The idea of this is to find out your BMR - basal metabolic rate. If your weight stays constant through this time, the average calorie total from the week should be your approximate BMR. If you wish to add mass, add ~200-500 to this number. If you wish to lose weight, subtract ~200-500 from this number.

Adding mass. Do not jump on the "rarrggh bulk diet" bandwagon, ala the "milk diet" or grossly overeating. Once you have eaten past your BMR, you aren't doing anything more than adding bodyfat, which is a pain in the ass to get rid of.

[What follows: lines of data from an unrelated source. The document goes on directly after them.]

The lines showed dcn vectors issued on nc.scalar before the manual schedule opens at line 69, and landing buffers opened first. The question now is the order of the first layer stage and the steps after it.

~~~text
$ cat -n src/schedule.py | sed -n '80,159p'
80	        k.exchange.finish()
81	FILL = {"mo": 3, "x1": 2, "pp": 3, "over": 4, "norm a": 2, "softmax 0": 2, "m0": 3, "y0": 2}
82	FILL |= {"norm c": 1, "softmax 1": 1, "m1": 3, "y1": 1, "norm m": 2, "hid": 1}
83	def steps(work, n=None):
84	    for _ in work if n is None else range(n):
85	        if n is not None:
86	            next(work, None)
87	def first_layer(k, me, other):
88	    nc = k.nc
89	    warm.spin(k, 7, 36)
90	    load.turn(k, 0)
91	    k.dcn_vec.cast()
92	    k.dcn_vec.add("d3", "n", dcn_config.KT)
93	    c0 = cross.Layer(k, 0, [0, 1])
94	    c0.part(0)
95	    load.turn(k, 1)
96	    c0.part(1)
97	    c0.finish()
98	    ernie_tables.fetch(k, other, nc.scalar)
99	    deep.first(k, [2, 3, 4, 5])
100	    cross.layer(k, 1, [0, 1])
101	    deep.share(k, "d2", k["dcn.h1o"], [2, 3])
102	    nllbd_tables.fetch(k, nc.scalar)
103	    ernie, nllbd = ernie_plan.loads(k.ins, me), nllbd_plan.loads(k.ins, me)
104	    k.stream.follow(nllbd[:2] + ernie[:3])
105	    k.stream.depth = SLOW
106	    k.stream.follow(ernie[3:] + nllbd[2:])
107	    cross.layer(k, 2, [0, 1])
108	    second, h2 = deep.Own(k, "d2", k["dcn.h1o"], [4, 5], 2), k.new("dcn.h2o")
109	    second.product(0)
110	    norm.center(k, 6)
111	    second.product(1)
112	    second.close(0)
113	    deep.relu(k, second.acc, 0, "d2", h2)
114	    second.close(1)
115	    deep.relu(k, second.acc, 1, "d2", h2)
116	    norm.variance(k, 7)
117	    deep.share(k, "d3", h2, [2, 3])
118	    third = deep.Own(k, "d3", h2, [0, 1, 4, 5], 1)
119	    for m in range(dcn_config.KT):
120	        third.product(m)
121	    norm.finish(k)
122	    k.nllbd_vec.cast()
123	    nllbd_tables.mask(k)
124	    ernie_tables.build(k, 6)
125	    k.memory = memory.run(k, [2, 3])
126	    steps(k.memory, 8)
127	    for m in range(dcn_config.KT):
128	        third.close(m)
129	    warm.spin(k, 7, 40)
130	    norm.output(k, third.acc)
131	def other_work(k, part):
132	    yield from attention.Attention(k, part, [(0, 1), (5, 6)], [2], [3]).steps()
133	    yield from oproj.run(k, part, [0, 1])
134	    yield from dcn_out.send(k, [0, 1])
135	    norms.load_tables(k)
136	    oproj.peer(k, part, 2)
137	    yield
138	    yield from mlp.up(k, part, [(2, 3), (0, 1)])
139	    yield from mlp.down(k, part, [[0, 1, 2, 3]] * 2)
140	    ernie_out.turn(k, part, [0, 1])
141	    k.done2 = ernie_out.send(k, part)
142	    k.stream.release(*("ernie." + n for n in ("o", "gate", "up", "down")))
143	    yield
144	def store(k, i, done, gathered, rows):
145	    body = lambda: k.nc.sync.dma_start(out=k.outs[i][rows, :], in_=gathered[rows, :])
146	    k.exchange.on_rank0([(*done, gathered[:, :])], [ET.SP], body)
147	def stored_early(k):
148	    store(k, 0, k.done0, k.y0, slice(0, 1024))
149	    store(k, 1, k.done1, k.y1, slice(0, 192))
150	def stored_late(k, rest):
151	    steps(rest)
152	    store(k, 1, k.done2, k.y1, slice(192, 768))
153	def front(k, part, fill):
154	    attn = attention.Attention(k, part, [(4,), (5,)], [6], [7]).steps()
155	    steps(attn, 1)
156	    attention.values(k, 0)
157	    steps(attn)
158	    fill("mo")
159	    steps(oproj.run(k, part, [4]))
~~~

If your eating at your actual BMR and doing any kind of activity you'll be losing weight. What your really talking about here is a person's total daily energy expenditure (TDEE)
post #47 of 51
Thread Starter 
yes, you're correct.
post #48 of 51
Thanks for this thread jarude. Especially the 1/2 lb a week for beginners info. Just started reading Ferris book and was full of unreasonable expectations (2.5lb a week) and getting discouraged. Any usefullness to Glutamine on workout days? I find it very difficult to eat my necessary calories and protein because each meal makes me so lethargic (2-3 X usual size) and so, when I workout, I'm exhausted. I wait 1-1.5 hours after eating but feel like I'm still digesting and have no stamina. Having glutamine after workout feels like it helps my muscles recover (not feel week and shakey) in a shorter time.
post #49 of 51
Quote:
Originally Posted by corneliusparky View Post

Thanks for this thread jarude. Especially the 1/2 lb a week for beginners info. Just started reading Ferris book and was full of unreasonable expectations (2.5lb a week) and getting discouraged. Any usefullness to Glutamine on workout days? I find it very difficult to eat my necessary calories and protein because each meal makes me so lethargic (2-3 X usual size) and so, when I workout, I'm exhausted. I wait 1-1.5 hours after eating but feel like I'm still digesting and have no stamina. Having glutamine after workout feels like it helps my muscles recover (not feel week and shakey) in a shorter time.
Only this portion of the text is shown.